Программу «Итоги недели» ведет Дмитрий Волчек. Принимает участие корреспондент Радио Свобода, который беседует с лидером молодежного движения «Оборона» Олегом Козловским.
Дмитрий Волчек: В первой части программы мы начали разговор о заложниках кампании по выборам президента России. Люди, которые по представлению властей могли как-то помешать плавному течению выборов, были задержаны, а после избрания Дмитрия Медведева вышли на свободу. Таким заложником можно назвать мэра Архангельска Александр Донского, объявившего о своем намерении баллотироваться на пост президента, арестованного, а сразу после выборов приговоренного к условному сроку и освобожденного в зале суда. С лидером молодежного оппозиционного движения «Оборона» Олегом Козловским произошла подобная история, только его не арестовали, а в декабре прошлого года задержали и отправили в армию, а как только выборы прошли, демобилизовали, и на этой неделе Олег вернулся в Москву. То, что рассказывает Олег Козловский, удивительно напоминает историю советского диссидента Андрея Амальрика, которую он описал в замечательной книге «Нежеланное путешествие в Сибирь», к сожалению, плохо известной в России. Амальрика задержали по обвинению в тунеядстве, отправили в сибирскую ссылку, а на самом деле осудили за то, что он общался с художниками-нонконформистами и иностранными дипломатами. Его книга, написанная сорок лет назад и при этом удивительно актуальная - это кафкианская повесть о том, как огромная машина спецслужб затягивает человека, совершившего нечто ей не понравившееся. История Олега Козловского, которую он рассказал корреспонденту Свободы Максиму Ярошевскому, тоже об этом.
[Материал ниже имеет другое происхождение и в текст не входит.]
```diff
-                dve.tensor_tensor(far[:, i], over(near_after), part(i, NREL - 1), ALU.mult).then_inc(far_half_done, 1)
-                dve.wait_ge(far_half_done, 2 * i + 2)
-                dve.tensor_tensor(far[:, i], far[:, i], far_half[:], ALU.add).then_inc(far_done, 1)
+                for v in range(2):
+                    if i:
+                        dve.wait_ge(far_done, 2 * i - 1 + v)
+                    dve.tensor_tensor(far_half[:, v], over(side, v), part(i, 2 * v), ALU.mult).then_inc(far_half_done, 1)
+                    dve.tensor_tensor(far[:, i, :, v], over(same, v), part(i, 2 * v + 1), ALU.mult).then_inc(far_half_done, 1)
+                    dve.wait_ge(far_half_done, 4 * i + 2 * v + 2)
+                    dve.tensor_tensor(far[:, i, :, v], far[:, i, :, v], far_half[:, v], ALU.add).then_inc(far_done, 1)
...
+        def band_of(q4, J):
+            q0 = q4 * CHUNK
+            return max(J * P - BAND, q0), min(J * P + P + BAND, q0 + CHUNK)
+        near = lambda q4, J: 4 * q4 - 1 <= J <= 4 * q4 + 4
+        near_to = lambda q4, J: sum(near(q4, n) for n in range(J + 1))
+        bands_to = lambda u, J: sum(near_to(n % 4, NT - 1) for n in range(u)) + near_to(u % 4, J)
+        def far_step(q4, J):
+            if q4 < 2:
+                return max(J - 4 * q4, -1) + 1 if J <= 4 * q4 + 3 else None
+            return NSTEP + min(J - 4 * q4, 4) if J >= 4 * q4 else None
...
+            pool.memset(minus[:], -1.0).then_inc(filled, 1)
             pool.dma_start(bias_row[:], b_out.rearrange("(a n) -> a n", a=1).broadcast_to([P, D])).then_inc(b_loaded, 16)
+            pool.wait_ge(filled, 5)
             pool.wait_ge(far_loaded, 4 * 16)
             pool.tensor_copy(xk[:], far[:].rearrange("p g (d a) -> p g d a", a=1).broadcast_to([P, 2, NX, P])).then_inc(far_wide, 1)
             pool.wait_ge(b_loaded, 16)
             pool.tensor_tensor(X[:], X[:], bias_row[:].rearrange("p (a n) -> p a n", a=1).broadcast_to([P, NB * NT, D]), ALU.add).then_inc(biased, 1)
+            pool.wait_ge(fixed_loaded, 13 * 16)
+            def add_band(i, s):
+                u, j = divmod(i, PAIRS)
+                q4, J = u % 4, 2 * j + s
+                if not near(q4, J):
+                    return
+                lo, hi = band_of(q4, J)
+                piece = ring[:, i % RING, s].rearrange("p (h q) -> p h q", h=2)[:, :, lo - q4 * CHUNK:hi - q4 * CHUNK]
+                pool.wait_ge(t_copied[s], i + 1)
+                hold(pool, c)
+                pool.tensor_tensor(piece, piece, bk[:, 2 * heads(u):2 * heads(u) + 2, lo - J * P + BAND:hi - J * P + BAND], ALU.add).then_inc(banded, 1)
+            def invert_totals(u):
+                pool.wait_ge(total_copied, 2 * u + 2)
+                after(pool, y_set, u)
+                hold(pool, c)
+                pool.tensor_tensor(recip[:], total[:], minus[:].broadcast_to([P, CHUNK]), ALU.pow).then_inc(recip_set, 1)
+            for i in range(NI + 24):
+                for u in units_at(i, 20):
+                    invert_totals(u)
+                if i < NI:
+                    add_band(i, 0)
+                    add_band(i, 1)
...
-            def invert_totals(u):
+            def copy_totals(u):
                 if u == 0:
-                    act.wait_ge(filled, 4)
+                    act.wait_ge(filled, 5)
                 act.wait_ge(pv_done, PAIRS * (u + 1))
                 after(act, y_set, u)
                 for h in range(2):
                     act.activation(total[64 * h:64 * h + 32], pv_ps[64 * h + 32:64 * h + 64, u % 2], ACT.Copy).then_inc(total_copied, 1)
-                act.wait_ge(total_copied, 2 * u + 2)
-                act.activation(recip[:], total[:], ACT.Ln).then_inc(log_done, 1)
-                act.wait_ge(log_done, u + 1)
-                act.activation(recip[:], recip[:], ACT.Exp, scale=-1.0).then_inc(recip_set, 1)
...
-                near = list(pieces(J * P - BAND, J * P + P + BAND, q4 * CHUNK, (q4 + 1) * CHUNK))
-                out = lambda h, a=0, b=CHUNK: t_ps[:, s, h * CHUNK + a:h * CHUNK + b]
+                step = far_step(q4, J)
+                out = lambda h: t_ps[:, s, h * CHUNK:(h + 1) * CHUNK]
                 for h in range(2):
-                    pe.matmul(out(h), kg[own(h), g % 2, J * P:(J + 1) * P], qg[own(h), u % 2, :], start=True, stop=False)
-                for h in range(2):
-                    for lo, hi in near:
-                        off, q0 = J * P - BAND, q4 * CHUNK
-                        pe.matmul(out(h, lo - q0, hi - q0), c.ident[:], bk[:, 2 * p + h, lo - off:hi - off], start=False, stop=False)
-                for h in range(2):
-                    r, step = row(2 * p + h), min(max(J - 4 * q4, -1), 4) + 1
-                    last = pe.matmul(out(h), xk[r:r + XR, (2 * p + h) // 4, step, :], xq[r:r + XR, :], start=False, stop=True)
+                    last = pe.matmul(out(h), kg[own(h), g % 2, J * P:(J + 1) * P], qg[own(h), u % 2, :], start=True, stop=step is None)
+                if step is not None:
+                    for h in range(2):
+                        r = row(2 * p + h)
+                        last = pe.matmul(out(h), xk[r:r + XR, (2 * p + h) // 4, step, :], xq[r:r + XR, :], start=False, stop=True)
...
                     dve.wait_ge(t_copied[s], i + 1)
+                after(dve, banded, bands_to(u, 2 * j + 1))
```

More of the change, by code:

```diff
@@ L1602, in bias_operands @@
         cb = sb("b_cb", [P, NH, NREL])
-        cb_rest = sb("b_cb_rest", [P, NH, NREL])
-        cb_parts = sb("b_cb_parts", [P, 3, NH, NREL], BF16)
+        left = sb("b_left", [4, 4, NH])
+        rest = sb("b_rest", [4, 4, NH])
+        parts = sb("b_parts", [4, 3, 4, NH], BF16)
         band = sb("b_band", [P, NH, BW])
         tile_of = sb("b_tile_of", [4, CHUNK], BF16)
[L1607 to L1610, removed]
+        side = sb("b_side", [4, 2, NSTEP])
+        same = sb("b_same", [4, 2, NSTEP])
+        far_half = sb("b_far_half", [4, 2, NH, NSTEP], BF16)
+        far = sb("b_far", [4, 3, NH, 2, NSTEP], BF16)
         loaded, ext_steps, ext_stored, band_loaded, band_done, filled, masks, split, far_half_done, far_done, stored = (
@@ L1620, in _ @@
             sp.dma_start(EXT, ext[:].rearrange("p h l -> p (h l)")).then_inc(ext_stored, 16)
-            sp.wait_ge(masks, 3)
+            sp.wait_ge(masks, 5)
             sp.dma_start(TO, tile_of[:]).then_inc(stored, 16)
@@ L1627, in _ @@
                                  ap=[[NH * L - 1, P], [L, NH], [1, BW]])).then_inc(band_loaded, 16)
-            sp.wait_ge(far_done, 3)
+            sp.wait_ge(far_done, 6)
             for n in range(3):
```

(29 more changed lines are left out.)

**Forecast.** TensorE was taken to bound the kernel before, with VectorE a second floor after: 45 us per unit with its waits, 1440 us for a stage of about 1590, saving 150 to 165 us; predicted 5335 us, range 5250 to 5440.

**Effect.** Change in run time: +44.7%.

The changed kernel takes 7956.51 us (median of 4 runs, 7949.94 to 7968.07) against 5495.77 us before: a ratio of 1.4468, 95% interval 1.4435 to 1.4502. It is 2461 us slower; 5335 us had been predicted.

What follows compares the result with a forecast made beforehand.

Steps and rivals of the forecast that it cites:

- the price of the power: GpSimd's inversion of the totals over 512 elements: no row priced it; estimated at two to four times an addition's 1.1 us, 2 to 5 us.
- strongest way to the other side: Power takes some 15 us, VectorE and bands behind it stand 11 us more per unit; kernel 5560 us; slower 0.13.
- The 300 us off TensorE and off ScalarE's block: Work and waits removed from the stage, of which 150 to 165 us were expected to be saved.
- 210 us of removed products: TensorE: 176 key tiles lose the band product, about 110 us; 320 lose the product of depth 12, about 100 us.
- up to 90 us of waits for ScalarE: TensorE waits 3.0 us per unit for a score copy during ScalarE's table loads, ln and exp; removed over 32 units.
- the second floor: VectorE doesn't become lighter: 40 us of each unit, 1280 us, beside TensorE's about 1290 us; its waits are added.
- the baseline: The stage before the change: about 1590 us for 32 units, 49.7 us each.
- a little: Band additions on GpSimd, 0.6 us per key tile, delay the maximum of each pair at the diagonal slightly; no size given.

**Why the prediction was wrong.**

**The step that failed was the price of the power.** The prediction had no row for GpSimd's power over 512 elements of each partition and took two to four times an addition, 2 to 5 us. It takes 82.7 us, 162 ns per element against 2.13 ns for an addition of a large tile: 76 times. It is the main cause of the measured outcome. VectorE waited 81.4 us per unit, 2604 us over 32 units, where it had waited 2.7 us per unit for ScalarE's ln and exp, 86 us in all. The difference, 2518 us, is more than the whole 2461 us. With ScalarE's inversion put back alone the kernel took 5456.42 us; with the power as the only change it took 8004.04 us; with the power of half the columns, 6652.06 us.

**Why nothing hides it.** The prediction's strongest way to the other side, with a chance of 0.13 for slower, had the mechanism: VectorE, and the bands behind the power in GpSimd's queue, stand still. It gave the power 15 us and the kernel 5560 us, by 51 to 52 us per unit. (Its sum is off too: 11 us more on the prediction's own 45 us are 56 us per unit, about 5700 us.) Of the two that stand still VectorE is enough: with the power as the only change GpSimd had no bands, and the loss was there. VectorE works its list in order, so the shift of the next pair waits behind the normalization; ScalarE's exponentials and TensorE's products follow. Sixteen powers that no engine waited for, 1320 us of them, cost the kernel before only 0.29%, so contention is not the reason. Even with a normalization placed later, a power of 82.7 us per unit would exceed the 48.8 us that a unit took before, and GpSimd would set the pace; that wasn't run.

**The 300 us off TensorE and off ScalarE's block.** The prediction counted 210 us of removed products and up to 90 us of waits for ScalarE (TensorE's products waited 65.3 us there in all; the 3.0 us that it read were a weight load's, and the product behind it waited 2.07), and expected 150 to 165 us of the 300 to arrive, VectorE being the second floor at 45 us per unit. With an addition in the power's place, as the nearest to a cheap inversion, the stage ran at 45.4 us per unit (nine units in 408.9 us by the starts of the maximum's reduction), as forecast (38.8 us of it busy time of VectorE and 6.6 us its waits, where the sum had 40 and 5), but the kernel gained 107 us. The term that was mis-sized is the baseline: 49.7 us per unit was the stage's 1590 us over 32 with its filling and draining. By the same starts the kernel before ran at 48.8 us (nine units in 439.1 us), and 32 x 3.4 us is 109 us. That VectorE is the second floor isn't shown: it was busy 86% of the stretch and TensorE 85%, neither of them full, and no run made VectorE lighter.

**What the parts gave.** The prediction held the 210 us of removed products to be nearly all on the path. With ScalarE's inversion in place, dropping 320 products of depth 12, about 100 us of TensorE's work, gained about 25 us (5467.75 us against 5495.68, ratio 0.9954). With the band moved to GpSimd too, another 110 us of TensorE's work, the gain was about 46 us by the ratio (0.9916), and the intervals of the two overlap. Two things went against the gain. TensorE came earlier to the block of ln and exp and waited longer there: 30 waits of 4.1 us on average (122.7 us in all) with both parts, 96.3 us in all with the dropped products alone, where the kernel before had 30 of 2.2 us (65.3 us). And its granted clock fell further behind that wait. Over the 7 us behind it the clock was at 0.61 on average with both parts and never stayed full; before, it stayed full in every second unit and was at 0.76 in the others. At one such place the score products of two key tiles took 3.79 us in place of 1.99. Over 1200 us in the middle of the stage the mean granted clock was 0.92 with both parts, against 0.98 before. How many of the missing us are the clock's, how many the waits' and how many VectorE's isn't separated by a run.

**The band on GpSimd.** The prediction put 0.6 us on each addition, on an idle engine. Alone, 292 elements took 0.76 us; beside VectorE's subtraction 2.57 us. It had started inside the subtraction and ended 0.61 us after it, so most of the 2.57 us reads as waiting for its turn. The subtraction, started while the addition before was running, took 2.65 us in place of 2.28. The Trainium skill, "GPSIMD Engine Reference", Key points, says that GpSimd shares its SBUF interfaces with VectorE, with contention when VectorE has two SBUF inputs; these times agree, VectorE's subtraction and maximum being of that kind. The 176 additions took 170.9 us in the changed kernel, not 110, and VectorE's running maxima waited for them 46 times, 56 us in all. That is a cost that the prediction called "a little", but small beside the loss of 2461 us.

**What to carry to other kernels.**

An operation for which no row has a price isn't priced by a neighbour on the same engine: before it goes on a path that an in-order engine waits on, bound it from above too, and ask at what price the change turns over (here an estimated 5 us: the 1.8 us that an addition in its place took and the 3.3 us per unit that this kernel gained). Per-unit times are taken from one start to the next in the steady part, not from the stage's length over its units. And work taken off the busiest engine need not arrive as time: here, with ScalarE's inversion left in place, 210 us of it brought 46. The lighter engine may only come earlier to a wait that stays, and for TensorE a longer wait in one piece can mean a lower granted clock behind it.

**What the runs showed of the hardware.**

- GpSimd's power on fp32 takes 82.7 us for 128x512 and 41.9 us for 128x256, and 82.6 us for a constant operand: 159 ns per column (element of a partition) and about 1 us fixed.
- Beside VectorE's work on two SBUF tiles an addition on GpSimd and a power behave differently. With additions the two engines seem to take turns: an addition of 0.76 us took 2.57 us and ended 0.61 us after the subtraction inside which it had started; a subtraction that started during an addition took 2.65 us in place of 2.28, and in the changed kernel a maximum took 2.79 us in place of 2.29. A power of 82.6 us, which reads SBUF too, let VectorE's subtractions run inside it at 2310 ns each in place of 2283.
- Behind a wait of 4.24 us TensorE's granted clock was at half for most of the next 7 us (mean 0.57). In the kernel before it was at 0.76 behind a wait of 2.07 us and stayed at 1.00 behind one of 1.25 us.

Максим Ярошевский: Давай начнем с истории, с чего все началось, буквально с этого дня, как ты вышел из собственного дома и попал на любимого участкового.
Олег Козловский: Вышел я из собственного дома утром 20 декабря, собирался ехать в штаб, в «Оборону», но не доехал. Буквально на выходе из моего двора меня встретил участковый милиционер, причем я его до этого момента никогда не видел, но он меня откуда-то знал, потому что он меня окликнул по имени и сказал, что ко мне есть какие-то вопросы у военкомата. Вместе с этим участковым были два человека в штатском, потом мне в военкомате кто-то проговорился, что это сотрудники ФСБ. Меня просто спросили: «Чего тебя эфэсбешники привезли?». «Кто эфэсбешники?». «Да вот эти в штатском». Я понял, что это не случайность. Я думал, что меня хотят на этот день или полдня изолировать, потому что это был День чекиста, конечно, планировались в этот день какие-то акции. Это не первый раз, когда накануне каких-то акций меня или других людей задерживают под самыми разными предлогами. Но оказалось все серьезнее. После того, как мне пришлось в ускоренном режиме пройти медкомиссию, без очереди, практически бегом, мне объявили, что меня собираются призвать в армию, что для меня было большой новостью, потому что никак с точки зрения закона это обосновано не было. Они обосновали только единственным образом, сказали: у нас же равенство, вот мы служили и ты послужи.
Максим Ярошевский: У тебя были поданы документы на получение офицера запаса или ты уже офицер запаса?
Олег Козловский: Документы были поданы. Причем мне в военкомате на протяжении года говорили, что документы они отправили в Минобороны, но пока ответа не пришло, потому что длинный процесс, большая очередь и так далее. Кстати, насколько я знаю, в том же военкомате некоторые люди по три года получали военный билет, тоже будучи офицерами запаса, в Измайловском военкомате. Мне эта ситуация была неприятна, что так затягивают. Но здесь, как мне казалось, ничего поделать не мог. Здесь же на месте выяснилось, что документы не отправляли, из списка документов пропали чудесным образом копия моего паспорта и мое личное заявление о том, чтобы мне присвоили звание офицера запаса, самые такие документы, которые легче всего предоставить. Все справки, которые требовалось в разных инстанциях подтверждать, были, вот эти двух почему-то не оказалось. Кроме того они сказали, что то, что вы учитесь на дневном отделении, никак не подтверждается, что у вас студенческий билет, может быть вы его подделали. И медицинские показания точно так же никого не интересовали, то есть они взяли, переписали какие-то старые диагнозы, когда со здоровьем дело обстояло получше. Те документы медицинские, которые у меня были дома, естественно, сам я за ними заехать не мог, когда привезли родные, то у них эти документы не приняли.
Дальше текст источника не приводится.